Items from a data source:
######

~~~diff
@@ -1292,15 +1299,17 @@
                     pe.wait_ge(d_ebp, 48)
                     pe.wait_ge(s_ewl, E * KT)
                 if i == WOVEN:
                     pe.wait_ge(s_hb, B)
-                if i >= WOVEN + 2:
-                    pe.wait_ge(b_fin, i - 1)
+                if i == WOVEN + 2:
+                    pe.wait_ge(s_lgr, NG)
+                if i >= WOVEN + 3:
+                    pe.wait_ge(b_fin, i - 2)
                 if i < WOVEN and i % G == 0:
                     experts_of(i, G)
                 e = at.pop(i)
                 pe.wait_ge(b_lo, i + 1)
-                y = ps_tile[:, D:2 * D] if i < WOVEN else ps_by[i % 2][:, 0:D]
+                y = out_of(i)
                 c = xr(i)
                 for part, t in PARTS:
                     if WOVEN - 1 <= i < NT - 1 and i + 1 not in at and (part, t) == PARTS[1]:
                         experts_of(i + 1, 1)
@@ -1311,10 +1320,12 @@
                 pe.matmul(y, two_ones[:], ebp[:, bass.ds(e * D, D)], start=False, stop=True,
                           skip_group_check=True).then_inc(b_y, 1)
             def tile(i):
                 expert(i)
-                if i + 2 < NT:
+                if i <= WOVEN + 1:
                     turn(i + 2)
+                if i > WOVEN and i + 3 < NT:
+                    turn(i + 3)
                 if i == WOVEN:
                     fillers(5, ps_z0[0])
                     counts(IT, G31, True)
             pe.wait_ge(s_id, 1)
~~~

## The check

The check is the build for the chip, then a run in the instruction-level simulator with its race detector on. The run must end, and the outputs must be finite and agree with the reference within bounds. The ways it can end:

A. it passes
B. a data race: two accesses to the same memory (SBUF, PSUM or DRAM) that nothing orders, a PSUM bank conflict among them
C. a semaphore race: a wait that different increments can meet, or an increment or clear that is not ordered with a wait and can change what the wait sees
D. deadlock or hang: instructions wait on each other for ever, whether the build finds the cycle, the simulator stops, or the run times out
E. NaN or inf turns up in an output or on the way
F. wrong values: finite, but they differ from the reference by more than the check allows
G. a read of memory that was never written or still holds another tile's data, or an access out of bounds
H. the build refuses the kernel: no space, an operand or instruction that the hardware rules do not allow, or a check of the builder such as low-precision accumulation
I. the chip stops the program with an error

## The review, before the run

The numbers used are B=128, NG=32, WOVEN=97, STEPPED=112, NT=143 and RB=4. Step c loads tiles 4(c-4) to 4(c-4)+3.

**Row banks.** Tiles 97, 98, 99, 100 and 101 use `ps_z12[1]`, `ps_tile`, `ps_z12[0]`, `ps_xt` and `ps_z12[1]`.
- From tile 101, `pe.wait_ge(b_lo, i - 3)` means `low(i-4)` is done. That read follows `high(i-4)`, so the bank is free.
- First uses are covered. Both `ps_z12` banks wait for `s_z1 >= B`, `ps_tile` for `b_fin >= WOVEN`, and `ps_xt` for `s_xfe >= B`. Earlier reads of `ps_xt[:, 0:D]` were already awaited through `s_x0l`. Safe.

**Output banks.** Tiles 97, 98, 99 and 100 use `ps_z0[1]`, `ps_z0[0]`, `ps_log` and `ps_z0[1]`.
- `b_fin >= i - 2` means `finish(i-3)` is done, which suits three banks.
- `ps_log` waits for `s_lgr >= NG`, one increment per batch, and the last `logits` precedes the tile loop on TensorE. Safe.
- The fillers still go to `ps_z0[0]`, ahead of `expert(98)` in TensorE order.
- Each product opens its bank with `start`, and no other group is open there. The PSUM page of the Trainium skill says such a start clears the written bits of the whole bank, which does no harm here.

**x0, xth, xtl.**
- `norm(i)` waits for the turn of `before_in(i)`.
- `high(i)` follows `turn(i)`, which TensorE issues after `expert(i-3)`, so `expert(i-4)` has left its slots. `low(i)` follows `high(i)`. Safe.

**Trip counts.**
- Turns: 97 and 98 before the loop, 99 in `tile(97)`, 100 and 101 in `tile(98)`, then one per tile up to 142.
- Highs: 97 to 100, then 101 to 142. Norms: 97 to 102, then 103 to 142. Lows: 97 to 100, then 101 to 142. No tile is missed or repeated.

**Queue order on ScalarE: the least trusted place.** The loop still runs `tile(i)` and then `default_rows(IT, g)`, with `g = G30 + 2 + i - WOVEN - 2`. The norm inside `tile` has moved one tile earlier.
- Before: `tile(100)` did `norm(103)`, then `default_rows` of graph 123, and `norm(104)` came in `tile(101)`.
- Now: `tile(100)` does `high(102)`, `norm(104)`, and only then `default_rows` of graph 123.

######

[WHAT YOU HAVE TO DO]: Scan the data above for the string "simulator" and copy each line where it appears.

[PROBLEM SOLUTION]:
The check is the build for the chip, then a run in the instruction-level simulator with its race detector on. The run must end, and the outputs must be finite and agree with the reference within bounds. The ways it can end:
D. deadlock or hang: instructions wait on each other for ever, whether the build finds the cycle, the simulator stops, or the run times out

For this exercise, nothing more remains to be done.